What, other than concurrency, makes ripgrep so fast?
The short answer is that much of Mike Haertel’s advice in this post is still good. The bits about literal scanning, avoiding searching line-by-line, and paying attention to your input handling are on the money.
But the stuff about Boyer-Moore is outdated. The fact that it skips some of the input sounds great until you realize that most searches contain fairly short literals, and thus, the opportunity for skipping is not great. In those cases, the reason why it is still fast is because of BM’s “skip” loop, which involves feeding the final byte of your needle to memchr, and only looking for a match whenever memchr matches.

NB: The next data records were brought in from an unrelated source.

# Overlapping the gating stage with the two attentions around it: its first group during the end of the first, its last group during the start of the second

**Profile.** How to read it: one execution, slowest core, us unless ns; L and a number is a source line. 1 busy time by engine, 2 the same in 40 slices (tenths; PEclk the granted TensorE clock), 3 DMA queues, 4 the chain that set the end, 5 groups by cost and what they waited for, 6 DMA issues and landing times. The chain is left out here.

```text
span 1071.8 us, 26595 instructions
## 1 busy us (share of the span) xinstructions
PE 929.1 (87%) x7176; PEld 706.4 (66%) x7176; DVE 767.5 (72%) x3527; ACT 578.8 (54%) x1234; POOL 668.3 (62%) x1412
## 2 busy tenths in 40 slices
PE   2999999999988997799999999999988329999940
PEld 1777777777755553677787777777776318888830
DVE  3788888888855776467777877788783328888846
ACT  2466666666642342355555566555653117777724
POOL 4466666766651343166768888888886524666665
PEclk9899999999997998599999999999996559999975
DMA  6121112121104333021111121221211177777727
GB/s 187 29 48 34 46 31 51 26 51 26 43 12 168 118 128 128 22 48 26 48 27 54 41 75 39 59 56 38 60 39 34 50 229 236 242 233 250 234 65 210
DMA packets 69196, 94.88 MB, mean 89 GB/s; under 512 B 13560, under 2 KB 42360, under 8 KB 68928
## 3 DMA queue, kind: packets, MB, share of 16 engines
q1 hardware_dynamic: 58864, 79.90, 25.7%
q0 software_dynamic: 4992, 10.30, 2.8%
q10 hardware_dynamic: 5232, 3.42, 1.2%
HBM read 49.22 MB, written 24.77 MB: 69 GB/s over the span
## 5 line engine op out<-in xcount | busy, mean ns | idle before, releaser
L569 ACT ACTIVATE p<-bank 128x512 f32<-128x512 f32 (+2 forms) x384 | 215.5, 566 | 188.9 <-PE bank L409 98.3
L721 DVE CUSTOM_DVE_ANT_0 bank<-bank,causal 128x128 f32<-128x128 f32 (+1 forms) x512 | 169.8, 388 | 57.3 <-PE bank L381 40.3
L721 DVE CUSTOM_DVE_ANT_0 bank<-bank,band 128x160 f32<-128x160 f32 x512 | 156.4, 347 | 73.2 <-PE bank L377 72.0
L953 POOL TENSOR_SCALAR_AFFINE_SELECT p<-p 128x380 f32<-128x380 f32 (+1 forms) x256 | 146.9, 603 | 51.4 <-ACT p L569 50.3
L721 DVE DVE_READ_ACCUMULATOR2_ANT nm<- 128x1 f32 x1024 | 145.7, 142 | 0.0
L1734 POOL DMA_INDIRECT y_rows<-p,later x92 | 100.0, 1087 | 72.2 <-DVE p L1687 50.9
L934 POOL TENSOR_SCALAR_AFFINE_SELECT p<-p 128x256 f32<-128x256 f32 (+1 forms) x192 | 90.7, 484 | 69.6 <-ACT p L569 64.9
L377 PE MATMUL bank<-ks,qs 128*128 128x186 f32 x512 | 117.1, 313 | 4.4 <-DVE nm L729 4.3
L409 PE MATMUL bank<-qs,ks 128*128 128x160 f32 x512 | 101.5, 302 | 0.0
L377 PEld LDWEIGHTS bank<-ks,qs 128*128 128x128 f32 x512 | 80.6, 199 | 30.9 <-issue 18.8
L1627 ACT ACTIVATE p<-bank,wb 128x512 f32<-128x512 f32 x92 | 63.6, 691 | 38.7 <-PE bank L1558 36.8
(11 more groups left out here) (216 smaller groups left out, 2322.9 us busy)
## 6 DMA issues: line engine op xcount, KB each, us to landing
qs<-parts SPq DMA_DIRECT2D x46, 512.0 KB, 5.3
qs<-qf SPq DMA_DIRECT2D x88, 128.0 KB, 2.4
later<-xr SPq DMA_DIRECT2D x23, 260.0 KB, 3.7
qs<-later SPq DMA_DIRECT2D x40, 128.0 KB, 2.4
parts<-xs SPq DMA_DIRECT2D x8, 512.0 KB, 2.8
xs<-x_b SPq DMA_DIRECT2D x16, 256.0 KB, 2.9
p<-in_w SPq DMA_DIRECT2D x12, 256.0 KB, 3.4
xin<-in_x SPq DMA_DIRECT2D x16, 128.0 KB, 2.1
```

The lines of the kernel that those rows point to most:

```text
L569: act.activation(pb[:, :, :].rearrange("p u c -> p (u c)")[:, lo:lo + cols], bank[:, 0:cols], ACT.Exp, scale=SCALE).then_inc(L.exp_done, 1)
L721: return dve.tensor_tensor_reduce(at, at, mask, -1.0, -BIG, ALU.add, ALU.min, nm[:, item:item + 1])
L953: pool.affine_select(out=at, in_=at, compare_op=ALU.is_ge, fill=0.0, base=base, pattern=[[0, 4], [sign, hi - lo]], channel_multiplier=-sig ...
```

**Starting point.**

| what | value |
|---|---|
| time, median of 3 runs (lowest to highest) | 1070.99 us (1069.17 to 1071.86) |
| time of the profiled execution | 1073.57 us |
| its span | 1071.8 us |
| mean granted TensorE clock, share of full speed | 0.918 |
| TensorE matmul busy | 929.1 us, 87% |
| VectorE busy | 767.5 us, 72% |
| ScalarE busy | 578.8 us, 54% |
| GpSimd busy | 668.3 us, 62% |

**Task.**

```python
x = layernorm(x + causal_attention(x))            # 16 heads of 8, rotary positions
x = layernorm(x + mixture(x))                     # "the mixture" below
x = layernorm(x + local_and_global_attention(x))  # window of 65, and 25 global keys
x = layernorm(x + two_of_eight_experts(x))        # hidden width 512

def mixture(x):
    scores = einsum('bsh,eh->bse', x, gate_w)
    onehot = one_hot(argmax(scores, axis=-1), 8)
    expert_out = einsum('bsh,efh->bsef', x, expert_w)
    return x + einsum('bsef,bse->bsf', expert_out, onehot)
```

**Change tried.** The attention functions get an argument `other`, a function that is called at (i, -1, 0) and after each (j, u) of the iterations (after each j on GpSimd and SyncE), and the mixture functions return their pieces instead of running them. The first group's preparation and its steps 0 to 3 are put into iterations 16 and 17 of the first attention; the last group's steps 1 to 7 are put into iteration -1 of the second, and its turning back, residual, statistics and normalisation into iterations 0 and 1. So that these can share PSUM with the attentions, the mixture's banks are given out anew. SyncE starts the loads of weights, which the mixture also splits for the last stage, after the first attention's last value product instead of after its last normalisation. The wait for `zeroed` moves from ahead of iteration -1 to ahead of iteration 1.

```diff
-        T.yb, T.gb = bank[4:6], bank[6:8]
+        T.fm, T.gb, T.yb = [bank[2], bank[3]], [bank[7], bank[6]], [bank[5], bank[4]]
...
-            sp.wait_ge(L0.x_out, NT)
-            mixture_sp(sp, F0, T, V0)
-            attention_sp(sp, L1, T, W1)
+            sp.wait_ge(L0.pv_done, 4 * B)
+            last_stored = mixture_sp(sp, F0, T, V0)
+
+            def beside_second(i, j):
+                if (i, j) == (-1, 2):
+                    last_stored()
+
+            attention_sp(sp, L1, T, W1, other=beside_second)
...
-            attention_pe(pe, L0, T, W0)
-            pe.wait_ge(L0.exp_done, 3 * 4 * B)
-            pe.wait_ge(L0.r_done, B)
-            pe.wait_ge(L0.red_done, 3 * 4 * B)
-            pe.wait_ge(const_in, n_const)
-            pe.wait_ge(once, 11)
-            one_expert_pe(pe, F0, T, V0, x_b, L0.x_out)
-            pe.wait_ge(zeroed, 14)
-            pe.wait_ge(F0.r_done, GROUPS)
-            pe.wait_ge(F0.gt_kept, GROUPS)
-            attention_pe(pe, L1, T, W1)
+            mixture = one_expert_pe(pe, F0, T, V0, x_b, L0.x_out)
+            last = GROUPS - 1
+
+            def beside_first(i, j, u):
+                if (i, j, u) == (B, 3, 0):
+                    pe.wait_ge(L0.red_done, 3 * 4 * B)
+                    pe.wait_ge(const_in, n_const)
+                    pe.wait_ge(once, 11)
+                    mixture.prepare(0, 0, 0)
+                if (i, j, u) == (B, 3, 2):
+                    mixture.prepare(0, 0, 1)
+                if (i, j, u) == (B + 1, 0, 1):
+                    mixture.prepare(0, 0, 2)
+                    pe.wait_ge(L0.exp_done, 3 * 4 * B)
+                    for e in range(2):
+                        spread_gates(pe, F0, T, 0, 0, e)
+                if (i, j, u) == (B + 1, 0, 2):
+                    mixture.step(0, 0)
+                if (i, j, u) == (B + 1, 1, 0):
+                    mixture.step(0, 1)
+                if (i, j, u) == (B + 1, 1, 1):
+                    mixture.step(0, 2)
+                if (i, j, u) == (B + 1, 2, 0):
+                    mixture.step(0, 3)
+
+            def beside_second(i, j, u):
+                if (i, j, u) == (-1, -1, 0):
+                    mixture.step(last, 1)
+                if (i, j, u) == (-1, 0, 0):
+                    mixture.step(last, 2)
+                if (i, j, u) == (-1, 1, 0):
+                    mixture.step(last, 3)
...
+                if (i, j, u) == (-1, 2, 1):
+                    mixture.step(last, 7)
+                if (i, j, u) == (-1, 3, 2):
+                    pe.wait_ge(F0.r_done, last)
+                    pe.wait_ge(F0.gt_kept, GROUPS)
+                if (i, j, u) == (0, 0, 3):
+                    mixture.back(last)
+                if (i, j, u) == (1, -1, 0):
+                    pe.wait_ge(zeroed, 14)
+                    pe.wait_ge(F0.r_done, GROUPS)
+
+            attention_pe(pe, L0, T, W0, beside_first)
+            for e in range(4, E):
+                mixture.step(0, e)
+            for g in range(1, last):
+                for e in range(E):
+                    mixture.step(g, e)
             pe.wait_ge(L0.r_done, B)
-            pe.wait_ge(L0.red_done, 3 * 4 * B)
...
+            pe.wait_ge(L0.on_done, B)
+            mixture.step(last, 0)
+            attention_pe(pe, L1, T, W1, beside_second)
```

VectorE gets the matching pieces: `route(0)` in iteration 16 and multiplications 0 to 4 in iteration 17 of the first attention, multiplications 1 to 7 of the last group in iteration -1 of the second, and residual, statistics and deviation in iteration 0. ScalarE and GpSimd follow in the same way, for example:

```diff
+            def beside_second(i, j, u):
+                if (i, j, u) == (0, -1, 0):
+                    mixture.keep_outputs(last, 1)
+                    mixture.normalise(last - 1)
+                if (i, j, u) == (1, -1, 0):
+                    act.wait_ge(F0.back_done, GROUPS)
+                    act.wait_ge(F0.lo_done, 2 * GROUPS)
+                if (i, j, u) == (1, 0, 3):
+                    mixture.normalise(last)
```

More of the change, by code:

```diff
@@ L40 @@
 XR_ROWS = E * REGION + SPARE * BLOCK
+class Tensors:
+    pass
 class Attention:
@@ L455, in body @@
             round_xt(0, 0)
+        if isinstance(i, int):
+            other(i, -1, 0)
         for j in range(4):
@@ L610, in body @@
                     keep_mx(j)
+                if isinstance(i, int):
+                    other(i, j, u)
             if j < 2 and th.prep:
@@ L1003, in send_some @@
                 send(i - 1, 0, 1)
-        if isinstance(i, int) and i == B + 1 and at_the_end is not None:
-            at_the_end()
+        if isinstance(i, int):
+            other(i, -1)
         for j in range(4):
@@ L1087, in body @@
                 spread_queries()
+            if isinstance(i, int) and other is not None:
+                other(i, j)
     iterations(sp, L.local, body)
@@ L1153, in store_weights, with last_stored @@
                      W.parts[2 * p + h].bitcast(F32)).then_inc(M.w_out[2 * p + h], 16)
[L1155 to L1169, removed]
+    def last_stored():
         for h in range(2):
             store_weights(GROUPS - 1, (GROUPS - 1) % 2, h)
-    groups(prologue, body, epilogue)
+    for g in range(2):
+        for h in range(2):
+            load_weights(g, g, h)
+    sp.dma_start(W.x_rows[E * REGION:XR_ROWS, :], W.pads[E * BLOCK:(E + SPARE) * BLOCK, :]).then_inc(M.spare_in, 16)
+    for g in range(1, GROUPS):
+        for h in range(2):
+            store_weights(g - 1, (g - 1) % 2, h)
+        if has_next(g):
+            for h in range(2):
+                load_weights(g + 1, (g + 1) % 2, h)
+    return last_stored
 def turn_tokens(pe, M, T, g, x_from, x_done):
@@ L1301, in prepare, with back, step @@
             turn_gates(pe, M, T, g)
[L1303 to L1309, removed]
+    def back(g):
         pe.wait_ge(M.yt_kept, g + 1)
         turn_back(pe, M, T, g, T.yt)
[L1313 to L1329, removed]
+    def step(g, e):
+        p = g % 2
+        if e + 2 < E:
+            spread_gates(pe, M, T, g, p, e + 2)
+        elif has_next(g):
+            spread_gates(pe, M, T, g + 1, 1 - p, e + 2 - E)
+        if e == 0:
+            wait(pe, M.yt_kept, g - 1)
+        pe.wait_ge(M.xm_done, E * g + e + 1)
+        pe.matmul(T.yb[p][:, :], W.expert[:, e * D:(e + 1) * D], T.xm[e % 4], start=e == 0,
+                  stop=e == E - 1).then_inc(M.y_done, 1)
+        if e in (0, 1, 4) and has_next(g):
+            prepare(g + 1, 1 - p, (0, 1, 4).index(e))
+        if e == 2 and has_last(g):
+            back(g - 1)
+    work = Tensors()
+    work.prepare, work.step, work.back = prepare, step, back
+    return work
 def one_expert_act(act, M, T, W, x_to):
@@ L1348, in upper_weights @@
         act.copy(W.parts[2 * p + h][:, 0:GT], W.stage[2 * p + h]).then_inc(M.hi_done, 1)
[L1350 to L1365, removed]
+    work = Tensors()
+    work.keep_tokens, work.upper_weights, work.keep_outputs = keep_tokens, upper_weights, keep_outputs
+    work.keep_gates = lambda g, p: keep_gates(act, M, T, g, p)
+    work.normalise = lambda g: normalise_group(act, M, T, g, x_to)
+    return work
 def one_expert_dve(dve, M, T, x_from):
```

Memchr is very fast because it will use AVX2 vector instructions on a modern machine. Glibc’s unrolled inner loop will process 128 bytes at a time (I think, ripgrep’s memchr implementation definitely will).
So the key observation here is that the more time you spend in memchr, the faster your search will be. So in ripgrep’s case, we don’t even bother with BM most of the time and instead try to make more efficient use of memchr. Instead of limiting ourselves to the last byte, we instead guess which byte in the needle will match least frequently and use that. It’s a heuristic, but a smarter one than the one used by BM. ripgrep will edge out grep on searches for short literals in part because of this optimization. (On Linux, searching a single file using a memory map is also faster than searching via traditional buffered reading.)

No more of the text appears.